▶ **WHAT IS NEEDED**
Throughout the listing that follows, find each line with the word "added" and copy it.

▶ **DATA FOR ANALYSIS**
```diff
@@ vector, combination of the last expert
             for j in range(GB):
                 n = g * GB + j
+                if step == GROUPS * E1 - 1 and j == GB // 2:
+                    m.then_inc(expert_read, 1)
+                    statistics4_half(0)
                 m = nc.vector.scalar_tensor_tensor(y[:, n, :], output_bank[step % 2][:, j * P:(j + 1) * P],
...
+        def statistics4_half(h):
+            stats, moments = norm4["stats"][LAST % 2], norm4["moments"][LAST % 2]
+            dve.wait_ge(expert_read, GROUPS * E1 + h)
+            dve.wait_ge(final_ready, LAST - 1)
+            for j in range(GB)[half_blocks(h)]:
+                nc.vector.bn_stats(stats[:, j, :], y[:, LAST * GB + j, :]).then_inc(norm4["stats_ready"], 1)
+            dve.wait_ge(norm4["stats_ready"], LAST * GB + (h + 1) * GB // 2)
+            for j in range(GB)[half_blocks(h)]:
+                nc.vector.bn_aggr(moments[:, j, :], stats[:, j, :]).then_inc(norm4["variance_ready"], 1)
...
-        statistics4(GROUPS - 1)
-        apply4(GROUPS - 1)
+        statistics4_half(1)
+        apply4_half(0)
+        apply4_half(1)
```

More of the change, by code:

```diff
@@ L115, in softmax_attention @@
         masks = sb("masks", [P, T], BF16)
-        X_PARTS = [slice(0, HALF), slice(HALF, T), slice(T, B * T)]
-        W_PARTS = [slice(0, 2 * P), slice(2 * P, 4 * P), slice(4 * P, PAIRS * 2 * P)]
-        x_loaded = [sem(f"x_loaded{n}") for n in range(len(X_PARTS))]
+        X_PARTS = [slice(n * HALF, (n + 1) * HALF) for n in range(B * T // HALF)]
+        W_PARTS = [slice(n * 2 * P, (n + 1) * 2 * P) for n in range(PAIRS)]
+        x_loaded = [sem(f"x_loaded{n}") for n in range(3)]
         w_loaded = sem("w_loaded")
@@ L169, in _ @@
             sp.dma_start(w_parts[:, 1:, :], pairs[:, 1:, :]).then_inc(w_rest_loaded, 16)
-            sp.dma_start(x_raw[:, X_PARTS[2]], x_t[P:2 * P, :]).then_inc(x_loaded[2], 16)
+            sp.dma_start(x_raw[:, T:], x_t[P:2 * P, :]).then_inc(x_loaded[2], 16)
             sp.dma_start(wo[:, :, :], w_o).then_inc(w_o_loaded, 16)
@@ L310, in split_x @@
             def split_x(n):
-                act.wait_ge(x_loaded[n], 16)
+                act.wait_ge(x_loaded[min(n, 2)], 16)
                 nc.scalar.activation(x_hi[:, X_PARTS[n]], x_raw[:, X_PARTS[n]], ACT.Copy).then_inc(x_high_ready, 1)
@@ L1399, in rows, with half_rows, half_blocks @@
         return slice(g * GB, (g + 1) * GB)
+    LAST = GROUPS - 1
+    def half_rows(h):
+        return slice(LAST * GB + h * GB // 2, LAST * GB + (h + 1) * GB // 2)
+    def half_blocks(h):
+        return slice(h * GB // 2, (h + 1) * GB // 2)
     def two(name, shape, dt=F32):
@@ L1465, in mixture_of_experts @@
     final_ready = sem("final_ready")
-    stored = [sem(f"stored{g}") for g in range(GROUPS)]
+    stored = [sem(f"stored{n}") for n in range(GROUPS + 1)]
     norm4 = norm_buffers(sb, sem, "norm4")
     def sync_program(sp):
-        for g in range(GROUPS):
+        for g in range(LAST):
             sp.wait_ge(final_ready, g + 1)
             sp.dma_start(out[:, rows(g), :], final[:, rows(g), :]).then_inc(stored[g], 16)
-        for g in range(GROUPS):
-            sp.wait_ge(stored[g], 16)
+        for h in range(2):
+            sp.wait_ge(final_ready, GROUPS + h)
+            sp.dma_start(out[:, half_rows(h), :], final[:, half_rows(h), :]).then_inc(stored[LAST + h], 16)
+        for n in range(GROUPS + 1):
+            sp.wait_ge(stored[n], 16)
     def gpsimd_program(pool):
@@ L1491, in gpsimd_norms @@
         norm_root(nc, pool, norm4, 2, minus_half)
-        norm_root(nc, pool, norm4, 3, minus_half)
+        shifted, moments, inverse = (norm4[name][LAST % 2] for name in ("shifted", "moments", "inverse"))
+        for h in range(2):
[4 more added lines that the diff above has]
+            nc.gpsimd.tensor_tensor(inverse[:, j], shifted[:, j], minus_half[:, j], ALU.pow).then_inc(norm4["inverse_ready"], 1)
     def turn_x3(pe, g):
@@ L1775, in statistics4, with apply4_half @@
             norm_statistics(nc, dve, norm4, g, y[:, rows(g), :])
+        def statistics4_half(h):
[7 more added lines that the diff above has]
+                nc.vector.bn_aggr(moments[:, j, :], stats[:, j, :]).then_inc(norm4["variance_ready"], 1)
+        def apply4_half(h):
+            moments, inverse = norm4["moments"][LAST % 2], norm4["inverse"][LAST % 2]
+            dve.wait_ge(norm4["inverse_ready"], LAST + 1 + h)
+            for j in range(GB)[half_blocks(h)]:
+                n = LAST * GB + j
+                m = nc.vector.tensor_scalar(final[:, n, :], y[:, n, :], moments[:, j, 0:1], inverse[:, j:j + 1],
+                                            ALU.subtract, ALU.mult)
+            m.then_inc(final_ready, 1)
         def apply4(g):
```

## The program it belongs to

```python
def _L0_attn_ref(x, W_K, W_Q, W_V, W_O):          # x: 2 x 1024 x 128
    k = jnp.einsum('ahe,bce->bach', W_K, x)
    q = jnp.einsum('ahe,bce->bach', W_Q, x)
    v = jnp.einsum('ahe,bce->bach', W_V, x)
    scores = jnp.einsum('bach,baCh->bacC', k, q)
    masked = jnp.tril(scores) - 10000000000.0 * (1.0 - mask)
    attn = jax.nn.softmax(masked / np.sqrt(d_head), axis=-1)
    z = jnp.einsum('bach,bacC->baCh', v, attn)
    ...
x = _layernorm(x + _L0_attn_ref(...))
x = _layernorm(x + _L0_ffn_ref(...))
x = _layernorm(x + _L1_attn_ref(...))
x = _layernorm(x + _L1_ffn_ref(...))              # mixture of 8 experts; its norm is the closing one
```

▶ **ANSWER BELOW**
[4 more added lines that the diff above has]
[7 more added lines that the diff above has]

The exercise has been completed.